Build a lightweight fleet telemetry data lake that supports scalable analytics (fleet safety KPIs, driving behavior signals) using AWS Free Tier–friendly services.
This project simulates vehicle telemetry and demonstrates how raw telemetry can be ingested, processed, and queried using modern cloud data lake architecture.
- ✅ End-to-end AWS data lake pipeline for fleet telemetry
- ✅ Partitioned S3 layout (
dt=...) + Athena partition management - ✅ Spark ETL converting JSONL → Parquet
- ✅ Fleet safety analytics (overspeed + harsh braking KPIs)
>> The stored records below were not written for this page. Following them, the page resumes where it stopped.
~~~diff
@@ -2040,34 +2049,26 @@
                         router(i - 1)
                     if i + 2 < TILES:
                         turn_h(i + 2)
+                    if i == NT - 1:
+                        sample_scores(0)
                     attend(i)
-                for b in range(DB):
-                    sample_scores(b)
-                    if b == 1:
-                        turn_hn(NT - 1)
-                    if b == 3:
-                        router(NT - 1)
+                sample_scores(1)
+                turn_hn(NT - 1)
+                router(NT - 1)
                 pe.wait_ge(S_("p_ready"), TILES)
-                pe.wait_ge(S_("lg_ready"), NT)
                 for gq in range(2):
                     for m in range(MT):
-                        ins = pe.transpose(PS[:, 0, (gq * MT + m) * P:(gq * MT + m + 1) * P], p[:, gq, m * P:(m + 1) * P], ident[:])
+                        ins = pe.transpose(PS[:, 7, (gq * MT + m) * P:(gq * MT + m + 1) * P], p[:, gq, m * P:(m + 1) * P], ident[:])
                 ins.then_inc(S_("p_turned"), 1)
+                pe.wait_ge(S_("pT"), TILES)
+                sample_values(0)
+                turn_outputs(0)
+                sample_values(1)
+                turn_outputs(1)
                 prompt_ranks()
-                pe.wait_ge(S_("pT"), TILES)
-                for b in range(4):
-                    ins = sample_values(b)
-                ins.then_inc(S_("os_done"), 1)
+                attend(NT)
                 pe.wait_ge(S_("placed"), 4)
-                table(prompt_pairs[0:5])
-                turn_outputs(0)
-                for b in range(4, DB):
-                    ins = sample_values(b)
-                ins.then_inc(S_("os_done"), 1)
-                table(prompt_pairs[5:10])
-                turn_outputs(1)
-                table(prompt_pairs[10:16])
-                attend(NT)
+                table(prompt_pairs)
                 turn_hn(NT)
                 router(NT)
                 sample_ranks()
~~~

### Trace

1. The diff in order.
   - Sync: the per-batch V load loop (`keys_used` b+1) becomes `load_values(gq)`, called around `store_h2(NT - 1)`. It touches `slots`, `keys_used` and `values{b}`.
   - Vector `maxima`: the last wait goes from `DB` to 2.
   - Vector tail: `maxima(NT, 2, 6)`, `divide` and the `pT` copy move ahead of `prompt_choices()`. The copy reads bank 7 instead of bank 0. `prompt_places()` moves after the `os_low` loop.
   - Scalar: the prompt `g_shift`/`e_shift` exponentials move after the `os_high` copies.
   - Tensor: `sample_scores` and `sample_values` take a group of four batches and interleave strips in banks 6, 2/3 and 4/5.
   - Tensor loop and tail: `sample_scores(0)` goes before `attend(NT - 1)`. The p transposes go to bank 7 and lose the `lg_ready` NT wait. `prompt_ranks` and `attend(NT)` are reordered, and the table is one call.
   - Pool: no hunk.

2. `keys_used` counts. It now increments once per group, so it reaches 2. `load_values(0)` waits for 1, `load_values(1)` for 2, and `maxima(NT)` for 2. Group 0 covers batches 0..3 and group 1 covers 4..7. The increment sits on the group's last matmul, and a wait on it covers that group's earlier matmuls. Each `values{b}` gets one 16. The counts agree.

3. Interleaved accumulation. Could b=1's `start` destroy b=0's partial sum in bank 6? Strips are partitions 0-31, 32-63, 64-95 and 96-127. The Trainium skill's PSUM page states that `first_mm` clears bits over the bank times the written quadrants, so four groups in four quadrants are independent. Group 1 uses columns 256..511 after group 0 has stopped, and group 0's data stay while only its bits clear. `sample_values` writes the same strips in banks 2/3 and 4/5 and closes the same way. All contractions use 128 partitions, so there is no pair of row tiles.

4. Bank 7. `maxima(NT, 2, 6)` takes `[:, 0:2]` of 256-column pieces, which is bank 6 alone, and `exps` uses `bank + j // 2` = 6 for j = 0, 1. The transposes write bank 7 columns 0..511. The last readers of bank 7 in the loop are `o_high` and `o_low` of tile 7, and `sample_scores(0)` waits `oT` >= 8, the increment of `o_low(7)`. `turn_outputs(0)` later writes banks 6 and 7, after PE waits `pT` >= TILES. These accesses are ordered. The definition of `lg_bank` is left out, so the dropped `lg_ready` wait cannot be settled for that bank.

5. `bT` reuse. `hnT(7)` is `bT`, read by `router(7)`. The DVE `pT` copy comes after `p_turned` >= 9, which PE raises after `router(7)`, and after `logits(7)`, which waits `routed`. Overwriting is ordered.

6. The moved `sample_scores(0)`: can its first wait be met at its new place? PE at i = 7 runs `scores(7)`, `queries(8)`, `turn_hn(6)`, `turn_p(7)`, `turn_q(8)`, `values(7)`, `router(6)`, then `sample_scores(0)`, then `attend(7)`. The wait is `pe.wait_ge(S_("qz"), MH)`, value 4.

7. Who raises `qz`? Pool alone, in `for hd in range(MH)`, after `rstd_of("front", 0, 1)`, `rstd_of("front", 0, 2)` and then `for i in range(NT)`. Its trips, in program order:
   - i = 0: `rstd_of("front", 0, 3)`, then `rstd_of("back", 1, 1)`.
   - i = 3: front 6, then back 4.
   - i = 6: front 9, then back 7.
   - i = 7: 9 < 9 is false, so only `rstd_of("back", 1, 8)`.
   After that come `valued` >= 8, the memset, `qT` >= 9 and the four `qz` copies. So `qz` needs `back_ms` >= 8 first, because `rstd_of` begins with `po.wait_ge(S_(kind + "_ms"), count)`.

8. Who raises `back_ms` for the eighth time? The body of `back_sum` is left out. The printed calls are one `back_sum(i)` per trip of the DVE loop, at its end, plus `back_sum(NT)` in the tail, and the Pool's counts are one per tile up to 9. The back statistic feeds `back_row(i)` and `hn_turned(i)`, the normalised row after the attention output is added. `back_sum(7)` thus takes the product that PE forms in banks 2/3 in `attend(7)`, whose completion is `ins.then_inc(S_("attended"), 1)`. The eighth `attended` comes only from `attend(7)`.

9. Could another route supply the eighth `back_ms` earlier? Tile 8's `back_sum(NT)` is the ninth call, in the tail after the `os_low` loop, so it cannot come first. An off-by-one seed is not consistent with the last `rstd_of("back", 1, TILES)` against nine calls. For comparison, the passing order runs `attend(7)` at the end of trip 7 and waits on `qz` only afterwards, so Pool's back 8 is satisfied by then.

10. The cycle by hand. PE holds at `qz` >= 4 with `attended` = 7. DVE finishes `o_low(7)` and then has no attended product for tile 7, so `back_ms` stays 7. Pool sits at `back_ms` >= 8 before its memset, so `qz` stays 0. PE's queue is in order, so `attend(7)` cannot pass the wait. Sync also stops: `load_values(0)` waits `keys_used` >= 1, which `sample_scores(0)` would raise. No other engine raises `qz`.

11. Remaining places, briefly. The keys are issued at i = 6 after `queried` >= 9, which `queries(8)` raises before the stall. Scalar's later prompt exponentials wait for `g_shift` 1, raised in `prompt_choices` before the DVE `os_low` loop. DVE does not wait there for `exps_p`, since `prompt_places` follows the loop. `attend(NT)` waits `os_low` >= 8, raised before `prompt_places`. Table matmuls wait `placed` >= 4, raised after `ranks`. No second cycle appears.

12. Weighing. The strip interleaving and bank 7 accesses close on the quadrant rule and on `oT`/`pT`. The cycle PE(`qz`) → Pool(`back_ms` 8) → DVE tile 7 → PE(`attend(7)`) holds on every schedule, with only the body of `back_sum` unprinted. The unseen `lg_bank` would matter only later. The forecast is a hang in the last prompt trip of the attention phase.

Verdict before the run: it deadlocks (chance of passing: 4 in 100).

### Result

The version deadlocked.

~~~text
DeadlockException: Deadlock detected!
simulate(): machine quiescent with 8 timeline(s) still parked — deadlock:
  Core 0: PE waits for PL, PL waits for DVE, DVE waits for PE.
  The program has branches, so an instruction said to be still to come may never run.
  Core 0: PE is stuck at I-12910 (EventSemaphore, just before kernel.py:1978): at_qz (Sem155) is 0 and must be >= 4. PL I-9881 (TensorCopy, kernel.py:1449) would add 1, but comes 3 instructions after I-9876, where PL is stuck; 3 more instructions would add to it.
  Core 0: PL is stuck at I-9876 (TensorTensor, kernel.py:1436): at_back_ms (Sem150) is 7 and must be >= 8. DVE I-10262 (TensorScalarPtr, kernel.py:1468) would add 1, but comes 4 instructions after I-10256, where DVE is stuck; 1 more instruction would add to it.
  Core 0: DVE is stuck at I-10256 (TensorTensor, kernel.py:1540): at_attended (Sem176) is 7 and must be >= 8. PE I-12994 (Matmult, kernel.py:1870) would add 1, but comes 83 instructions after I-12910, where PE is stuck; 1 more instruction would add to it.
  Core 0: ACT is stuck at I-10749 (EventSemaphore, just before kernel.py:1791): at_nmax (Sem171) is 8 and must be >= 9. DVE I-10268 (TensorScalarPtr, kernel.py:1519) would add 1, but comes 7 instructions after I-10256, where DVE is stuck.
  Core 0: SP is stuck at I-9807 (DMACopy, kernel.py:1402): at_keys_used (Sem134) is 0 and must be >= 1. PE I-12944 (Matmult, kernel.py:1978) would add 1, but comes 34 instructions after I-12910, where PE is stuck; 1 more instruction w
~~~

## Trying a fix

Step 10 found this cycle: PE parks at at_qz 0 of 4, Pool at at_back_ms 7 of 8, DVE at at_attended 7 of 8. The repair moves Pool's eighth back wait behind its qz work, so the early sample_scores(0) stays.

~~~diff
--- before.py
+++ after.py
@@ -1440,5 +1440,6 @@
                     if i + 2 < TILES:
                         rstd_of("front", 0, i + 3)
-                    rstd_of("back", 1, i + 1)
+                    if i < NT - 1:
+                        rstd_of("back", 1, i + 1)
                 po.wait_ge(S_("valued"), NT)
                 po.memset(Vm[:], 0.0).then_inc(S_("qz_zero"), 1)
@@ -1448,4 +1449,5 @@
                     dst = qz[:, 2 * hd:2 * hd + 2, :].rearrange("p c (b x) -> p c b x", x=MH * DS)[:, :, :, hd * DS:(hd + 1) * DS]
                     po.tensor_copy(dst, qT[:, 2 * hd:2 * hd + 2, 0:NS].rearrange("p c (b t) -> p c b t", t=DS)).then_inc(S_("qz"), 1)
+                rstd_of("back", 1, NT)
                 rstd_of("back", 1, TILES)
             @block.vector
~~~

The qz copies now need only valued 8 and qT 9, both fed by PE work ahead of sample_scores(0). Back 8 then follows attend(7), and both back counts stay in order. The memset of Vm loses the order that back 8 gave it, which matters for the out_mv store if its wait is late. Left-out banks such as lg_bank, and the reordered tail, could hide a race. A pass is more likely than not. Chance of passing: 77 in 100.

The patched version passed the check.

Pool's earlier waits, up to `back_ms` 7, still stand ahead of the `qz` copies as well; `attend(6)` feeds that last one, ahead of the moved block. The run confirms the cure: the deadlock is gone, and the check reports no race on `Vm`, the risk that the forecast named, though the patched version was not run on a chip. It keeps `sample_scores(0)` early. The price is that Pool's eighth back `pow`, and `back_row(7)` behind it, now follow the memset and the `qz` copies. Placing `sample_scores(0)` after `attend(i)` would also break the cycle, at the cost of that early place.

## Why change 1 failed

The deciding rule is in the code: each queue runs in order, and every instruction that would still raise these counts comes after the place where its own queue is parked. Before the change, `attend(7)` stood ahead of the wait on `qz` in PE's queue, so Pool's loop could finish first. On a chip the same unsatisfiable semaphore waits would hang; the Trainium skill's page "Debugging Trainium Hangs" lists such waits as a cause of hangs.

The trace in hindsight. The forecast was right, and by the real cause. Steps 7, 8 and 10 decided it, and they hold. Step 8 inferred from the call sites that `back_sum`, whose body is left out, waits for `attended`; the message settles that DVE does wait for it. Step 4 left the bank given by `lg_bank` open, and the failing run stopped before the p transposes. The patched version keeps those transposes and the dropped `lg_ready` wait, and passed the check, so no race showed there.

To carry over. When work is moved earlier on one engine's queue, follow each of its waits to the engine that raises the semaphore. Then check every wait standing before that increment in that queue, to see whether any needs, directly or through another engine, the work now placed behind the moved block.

Modern vehicles generate high-volume telemetry (speed, engine, GPS, events).
This project demonstrates a practical data lake pipeline for storing raw telemetry cheaply (S3), converting it into analytics-ready Parquet, and enabling fast SQL analysis via Athena.
fleet-telemetry-data-lake/
│
├── data/
│ ├── local_raw/
│ └── local_processed/
│
├── scripts/
│ └── generate_telemetry.py
│
├── spark_jobs/
│ ├── json_to_parquet_local.py
│ └── json_to_parquet_wsl_param.py
│
├── notebooks/
│
├── docs/
│
└── README.md
- AWS S3 (Data Lake Storage)
- Apache Spark / PySpark (ETL Processing)
- AWS Athena (SQL Analytics)
- Parquet (Columnar Storage)
- Python
- WSL2 (Development Environment)
Vehicle Telemetry Generator
↓
Bronze (RAW JSON)
S3 /bronze/telemetry/
↓ Spark ETL
Silver (Parquet optimized)
S3 /silver/telemetry/
↓
Athena SQL Analytics
Fleet Safety KPIs
flowchart TB
A[Vehicle Telemetry Generator] --> B[S3 Data Lake RAW<br/>s3://bucket/raw/]
B --> C[Spark ETL<br/>PySpark / AWS Glue]
C --> D[S3 Data Lake PROCESSED<br/>Parquet format]
D --> E[AWS Athena]
E --> F[Fleet Safety Analytics<br/>Overspeed & Harsh Braking KPIs]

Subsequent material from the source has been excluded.